We studied antiretroviral-naive HIV-1-infected adults enrolled in the French Hospital Database on HIV cohort in France and who started cART between 2006 and 2011. The censoring date of the study was 31 December 2012. According to geographic origin [French natives (FRA) or sub-Saharan Africa/non-French West Indies (SSA/NFW)], sex, and HIV transmission group, we assessed 2-year Kaplan–Meier probabilities and adjusted hazard ratios (aHRs) for plasma viral load undetectability and CD4+ cell recovery, and 5-year cumulative incidences and aHRs for negative clinical outcomes (AIDS-defining event, serious non-AIDS events, or death).

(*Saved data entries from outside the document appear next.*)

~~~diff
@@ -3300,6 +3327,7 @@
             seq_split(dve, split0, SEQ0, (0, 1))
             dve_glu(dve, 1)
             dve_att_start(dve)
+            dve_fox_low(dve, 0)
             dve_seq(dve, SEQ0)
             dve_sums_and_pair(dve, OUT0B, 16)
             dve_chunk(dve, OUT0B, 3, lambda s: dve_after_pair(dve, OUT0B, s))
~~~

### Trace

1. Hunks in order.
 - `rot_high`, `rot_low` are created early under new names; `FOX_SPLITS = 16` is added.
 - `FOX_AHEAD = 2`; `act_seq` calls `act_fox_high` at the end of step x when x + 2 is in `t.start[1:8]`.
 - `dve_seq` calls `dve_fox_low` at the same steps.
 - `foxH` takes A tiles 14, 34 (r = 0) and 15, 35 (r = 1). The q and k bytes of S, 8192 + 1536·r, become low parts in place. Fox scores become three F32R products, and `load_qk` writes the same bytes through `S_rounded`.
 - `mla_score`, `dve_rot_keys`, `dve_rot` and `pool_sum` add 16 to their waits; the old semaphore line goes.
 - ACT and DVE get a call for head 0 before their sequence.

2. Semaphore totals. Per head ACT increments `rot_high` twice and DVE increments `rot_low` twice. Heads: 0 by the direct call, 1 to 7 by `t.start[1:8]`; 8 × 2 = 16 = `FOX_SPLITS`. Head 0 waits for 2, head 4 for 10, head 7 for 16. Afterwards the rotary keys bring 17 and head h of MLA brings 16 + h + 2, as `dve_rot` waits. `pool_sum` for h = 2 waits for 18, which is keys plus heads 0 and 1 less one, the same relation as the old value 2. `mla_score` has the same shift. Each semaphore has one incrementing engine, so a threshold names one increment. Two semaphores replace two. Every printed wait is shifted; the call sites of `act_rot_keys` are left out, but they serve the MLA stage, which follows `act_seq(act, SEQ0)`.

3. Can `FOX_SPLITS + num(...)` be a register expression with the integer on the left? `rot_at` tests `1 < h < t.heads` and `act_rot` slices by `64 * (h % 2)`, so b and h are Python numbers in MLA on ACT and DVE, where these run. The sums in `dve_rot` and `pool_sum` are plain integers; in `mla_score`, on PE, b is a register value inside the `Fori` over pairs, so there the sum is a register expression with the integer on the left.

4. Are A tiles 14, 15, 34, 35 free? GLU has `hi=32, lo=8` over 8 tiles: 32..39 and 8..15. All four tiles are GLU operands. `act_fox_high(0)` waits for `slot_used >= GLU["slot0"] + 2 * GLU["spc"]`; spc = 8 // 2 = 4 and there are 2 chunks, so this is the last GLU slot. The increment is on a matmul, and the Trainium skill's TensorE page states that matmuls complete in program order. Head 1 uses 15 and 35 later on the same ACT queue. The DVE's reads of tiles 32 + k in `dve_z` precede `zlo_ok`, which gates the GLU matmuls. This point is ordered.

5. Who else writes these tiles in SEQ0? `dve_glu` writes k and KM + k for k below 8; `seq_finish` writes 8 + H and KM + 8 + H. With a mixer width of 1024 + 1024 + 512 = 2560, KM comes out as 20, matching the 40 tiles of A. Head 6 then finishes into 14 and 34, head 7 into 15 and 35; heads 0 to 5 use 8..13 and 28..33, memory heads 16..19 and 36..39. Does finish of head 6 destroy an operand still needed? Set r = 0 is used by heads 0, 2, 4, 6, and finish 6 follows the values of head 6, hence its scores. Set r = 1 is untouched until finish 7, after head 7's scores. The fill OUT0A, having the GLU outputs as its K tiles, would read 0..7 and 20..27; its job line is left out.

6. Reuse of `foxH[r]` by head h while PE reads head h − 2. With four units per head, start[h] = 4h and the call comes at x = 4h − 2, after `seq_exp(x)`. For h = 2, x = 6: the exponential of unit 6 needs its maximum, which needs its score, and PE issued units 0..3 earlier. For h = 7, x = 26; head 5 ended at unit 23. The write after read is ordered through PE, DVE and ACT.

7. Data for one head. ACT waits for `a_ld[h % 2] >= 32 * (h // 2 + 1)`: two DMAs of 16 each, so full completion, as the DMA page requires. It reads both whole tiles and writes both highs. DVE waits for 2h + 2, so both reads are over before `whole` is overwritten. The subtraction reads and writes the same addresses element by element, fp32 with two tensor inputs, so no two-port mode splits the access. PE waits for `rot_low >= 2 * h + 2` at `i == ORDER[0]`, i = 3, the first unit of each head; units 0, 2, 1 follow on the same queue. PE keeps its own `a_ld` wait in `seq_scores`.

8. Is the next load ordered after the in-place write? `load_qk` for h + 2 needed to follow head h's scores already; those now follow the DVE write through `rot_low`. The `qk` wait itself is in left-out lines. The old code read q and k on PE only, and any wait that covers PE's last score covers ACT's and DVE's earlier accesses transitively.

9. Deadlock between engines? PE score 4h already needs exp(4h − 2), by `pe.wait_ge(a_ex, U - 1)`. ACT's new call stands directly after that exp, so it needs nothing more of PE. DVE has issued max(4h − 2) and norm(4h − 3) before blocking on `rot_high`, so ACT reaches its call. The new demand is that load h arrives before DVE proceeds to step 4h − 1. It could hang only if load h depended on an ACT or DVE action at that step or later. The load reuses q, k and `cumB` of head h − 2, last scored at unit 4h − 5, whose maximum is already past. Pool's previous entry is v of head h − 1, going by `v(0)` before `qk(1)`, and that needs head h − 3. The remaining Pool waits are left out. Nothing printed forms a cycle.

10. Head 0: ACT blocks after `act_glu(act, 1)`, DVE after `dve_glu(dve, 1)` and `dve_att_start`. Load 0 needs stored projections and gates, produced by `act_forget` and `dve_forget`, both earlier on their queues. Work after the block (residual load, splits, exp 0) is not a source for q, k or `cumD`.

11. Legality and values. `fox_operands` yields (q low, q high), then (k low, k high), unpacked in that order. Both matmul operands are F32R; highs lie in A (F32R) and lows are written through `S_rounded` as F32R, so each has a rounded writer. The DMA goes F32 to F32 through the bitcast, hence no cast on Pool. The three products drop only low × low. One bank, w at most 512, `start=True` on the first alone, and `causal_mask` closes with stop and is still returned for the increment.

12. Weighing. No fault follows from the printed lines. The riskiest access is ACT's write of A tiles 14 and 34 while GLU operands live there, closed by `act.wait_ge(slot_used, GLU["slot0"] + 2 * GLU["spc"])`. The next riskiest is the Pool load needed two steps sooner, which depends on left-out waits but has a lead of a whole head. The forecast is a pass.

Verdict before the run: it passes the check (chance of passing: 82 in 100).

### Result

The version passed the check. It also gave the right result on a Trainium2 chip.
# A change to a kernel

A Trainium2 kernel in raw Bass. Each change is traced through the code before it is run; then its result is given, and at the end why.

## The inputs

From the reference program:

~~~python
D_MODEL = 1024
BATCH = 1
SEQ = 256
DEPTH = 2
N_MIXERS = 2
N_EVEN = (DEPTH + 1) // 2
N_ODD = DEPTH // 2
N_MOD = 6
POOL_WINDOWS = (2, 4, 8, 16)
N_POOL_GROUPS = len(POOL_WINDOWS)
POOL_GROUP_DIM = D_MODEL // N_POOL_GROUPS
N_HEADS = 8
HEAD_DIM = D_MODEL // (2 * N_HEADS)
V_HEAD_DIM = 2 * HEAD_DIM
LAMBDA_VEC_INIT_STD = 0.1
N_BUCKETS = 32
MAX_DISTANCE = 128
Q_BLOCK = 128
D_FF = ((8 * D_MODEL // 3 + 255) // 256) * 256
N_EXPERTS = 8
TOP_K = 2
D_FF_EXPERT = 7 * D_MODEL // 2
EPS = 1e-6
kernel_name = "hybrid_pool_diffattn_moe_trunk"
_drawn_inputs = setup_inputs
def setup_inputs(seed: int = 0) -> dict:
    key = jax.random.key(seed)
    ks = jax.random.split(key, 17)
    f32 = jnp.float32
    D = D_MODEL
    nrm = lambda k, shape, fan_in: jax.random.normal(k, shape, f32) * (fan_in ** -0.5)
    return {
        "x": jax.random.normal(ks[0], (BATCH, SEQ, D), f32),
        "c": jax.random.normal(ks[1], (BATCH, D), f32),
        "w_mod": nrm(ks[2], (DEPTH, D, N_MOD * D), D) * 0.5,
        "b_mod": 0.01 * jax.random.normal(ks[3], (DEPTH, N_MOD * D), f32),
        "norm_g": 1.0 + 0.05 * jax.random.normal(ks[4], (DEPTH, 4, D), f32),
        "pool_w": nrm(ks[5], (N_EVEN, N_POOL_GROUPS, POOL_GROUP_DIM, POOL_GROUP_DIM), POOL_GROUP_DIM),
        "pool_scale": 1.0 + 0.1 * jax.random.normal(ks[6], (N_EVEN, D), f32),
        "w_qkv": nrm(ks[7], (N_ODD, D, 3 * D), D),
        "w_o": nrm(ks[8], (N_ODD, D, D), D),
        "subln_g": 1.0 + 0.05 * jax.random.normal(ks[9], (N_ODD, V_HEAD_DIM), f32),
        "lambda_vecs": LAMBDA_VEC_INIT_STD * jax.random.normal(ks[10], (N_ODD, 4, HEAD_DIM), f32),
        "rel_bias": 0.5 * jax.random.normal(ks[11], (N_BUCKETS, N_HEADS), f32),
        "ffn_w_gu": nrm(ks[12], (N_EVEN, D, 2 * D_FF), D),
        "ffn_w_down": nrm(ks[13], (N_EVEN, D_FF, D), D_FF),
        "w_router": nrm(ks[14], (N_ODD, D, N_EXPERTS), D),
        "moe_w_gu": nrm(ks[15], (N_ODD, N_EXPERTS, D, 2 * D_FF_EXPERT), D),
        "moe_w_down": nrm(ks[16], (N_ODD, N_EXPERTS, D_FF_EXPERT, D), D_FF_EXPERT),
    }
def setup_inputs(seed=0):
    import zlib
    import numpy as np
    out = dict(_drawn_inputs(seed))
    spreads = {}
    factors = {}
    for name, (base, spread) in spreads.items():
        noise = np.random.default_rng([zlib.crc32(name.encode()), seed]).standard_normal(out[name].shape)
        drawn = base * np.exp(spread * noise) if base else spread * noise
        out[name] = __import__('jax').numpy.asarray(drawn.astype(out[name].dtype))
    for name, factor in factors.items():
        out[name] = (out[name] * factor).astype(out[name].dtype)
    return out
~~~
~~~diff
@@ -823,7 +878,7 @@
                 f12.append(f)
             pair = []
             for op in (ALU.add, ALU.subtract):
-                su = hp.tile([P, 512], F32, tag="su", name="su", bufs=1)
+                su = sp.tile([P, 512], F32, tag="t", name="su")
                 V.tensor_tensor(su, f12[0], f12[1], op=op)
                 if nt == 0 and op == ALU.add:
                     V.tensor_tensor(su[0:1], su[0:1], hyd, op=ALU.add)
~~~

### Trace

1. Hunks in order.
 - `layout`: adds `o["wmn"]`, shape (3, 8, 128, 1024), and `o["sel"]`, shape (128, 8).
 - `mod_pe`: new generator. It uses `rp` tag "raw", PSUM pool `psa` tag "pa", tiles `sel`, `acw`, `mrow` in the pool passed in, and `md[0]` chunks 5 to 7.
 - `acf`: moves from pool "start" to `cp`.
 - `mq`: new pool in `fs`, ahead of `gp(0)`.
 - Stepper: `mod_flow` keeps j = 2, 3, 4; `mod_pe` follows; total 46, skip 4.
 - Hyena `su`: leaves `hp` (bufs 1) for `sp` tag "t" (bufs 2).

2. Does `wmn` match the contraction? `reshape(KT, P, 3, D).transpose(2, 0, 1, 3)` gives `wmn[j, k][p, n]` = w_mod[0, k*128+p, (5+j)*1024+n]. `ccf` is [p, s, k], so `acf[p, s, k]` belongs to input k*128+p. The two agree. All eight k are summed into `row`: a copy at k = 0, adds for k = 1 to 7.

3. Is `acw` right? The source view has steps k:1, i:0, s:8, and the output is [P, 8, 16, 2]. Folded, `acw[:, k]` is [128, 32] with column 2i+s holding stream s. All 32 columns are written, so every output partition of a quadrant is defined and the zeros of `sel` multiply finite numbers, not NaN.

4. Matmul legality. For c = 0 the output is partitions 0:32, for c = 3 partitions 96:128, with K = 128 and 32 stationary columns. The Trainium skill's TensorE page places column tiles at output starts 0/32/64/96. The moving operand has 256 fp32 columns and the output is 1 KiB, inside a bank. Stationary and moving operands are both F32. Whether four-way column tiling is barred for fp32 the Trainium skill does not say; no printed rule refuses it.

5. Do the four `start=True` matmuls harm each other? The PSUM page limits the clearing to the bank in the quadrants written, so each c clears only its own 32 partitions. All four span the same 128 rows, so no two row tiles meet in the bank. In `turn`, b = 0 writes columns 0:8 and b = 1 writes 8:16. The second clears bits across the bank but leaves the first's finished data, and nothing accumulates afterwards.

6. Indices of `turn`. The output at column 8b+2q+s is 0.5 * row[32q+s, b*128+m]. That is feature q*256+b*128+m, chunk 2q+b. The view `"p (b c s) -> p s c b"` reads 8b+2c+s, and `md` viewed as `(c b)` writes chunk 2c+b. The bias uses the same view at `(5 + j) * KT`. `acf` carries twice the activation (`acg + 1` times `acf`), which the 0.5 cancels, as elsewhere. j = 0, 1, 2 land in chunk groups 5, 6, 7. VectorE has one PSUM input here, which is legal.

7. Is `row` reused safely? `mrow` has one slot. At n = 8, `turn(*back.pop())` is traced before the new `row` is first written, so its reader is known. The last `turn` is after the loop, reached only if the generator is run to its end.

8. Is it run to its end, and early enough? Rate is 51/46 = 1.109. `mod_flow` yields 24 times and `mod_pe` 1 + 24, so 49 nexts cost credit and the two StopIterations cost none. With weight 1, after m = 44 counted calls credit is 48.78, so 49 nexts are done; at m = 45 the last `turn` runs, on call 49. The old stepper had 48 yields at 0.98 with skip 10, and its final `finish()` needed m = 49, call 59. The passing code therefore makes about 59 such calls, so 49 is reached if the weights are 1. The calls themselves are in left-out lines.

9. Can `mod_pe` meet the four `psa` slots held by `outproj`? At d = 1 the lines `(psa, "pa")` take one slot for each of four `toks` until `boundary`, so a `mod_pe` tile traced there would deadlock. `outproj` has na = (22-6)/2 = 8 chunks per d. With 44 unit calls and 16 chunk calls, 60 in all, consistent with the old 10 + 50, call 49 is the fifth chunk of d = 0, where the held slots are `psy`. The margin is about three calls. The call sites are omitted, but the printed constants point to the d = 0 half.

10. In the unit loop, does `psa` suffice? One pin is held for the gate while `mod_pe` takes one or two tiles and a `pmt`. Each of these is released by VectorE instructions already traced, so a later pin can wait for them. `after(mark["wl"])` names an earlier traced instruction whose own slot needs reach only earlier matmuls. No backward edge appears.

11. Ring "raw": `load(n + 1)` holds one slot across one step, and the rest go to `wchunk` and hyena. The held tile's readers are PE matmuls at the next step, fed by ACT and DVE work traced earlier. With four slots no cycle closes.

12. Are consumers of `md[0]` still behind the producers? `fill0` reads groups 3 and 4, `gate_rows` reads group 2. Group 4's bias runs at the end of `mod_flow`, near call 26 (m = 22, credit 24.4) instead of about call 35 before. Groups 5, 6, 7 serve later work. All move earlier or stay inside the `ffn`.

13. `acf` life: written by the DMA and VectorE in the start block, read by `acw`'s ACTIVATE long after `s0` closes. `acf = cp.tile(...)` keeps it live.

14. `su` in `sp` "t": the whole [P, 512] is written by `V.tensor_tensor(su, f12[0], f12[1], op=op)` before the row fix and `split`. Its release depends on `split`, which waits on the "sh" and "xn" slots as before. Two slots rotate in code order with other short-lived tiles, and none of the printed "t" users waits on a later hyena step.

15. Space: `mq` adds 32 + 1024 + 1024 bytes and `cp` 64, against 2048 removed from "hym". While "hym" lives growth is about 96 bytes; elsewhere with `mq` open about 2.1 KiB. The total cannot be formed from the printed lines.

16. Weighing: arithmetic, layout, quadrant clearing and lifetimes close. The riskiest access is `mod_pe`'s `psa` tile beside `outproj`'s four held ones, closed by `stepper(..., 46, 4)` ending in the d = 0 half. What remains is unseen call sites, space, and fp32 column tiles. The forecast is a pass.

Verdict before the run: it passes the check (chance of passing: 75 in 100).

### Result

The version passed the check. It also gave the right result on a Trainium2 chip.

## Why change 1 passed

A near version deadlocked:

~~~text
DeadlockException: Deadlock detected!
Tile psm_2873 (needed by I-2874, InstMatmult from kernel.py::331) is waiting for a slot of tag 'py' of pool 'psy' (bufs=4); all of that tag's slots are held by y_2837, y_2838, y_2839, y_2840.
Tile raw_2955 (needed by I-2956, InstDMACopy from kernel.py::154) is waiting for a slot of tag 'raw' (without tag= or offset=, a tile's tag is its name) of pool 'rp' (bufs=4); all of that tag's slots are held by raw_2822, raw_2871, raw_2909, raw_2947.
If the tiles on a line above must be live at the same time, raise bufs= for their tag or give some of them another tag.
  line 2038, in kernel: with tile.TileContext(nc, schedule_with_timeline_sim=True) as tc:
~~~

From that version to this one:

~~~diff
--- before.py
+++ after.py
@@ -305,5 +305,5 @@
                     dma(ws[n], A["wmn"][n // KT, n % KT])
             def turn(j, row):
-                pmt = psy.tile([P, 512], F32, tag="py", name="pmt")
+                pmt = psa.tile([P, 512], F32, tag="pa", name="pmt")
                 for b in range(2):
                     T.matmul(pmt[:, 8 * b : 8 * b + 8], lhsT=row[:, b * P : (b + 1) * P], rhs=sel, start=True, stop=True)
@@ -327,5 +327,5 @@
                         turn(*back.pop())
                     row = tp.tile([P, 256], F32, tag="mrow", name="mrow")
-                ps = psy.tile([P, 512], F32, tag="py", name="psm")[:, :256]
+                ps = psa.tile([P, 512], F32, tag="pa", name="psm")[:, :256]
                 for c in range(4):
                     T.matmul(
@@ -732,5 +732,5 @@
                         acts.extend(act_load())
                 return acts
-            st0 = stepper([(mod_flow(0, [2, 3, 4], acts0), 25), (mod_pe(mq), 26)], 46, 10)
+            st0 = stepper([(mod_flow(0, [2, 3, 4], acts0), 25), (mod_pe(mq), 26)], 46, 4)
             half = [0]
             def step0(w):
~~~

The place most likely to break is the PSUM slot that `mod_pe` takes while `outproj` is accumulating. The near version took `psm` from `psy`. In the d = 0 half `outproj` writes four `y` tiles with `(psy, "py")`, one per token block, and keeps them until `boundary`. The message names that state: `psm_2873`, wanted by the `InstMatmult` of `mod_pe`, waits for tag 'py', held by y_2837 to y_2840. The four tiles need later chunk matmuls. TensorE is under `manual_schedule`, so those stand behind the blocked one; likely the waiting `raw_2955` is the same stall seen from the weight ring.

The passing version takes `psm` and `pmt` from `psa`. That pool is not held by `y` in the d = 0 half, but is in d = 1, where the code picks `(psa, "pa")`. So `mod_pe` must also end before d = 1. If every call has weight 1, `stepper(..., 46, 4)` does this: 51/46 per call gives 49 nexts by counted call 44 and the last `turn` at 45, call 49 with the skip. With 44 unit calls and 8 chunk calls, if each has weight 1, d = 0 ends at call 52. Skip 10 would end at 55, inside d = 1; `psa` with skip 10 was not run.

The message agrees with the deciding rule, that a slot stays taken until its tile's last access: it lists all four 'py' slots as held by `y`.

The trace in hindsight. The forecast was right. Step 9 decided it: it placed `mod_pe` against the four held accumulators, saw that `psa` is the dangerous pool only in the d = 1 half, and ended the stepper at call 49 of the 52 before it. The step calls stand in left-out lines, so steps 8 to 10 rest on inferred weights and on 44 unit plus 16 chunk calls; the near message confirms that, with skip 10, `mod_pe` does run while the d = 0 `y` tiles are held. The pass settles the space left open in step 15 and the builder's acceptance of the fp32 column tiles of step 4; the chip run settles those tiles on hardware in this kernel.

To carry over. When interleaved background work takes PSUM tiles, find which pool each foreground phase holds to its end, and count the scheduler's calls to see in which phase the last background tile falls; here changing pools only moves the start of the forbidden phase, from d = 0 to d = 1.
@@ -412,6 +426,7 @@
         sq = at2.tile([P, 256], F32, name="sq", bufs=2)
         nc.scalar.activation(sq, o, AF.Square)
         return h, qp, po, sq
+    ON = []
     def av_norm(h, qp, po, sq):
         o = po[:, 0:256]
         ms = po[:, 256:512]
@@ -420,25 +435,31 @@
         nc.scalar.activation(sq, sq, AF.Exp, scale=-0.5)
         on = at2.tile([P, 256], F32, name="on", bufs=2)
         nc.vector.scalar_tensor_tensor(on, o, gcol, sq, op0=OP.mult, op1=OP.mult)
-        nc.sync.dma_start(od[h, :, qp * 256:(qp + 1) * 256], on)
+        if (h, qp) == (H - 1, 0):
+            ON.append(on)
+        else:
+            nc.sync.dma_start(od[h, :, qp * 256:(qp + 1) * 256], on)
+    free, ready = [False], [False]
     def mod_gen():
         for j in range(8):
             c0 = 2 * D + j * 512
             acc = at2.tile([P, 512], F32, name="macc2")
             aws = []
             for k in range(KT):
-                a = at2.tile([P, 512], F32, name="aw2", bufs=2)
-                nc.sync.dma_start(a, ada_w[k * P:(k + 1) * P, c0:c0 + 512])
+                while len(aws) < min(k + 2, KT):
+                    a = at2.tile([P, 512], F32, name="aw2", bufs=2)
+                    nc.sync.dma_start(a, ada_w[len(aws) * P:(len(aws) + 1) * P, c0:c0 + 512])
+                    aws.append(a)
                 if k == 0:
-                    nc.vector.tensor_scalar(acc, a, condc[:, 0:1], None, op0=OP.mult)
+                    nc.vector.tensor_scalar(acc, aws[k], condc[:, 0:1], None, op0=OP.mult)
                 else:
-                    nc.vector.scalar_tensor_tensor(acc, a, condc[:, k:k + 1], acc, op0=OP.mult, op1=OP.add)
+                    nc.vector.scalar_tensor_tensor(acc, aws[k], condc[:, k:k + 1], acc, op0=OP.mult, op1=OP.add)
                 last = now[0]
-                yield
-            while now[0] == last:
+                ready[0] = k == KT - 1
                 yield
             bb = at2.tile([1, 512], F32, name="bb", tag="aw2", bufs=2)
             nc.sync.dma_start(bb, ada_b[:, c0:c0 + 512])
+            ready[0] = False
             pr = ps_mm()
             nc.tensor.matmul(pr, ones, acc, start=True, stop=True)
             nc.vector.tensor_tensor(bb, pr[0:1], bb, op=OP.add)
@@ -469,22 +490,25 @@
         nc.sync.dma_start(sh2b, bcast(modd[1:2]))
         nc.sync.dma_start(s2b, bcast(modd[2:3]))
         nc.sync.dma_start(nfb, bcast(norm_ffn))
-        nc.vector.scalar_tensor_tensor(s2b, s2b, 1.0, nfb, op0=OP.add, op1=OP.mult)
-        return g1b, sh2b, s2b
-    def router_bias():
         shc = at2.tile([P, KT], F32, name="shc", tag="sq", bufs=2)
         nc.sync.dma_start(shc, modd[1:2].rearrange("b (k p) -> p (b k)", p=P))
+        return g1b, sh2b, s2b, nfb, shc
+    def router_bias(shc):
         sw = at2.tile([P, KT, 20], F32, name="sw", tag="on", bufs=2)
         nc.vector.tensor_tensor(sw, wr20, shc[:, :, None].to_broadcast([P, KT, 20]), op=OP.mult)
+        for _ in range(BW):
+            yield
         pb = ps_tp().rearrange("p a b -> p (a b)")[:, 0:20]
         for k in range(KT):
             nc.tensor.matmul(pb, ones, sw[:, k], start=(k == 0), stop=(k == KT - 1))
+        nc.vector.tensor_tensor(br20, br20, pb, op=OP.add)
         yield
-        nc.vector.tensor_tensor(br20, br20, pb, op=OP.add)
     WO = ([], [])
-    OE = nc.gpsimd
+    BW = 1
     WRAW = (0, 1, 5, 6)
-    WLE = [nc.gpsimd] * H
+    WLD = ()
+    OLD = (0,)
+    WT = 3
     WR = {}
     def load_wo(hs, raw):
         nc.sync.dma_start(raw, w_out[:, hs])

Of 9746 eligible individuals, 7297 (74.9%) were FRA and 2449 (25.1%) were sub-Saharan Africa/non-French West Indies migrants. More migrants (38.1%) than nonmigrants (27.5%) started cART with a CD4+ cell count less than 200/μl (P < 0.0001). By comparison with FRA MSM, nonhomosexual men, whatever their geographic origin, had lower aHRs for viral undetectability; all patient groups, particularly migrants, had lower aHRs for CD4+ cell recovery than FRA MSM; aHRs for negative clinical outcome (360 new AIDS-defining events, 1376 serious non-AIDS events, 38 deaths) were also higher in nonhomosexual men, regardless of geographic origin. Preexisting AIDS status, a lower CD4+ cell count and older age at cART initiation had the biggest impact on changes between the crude and aHRs of clinical outcomes.


Compared with FRA MSM, all migrants had a lower likelihood of CD4+ cell recovery, and nonhomosexual men had a higher likelihood of negative virological and clinical outcomes.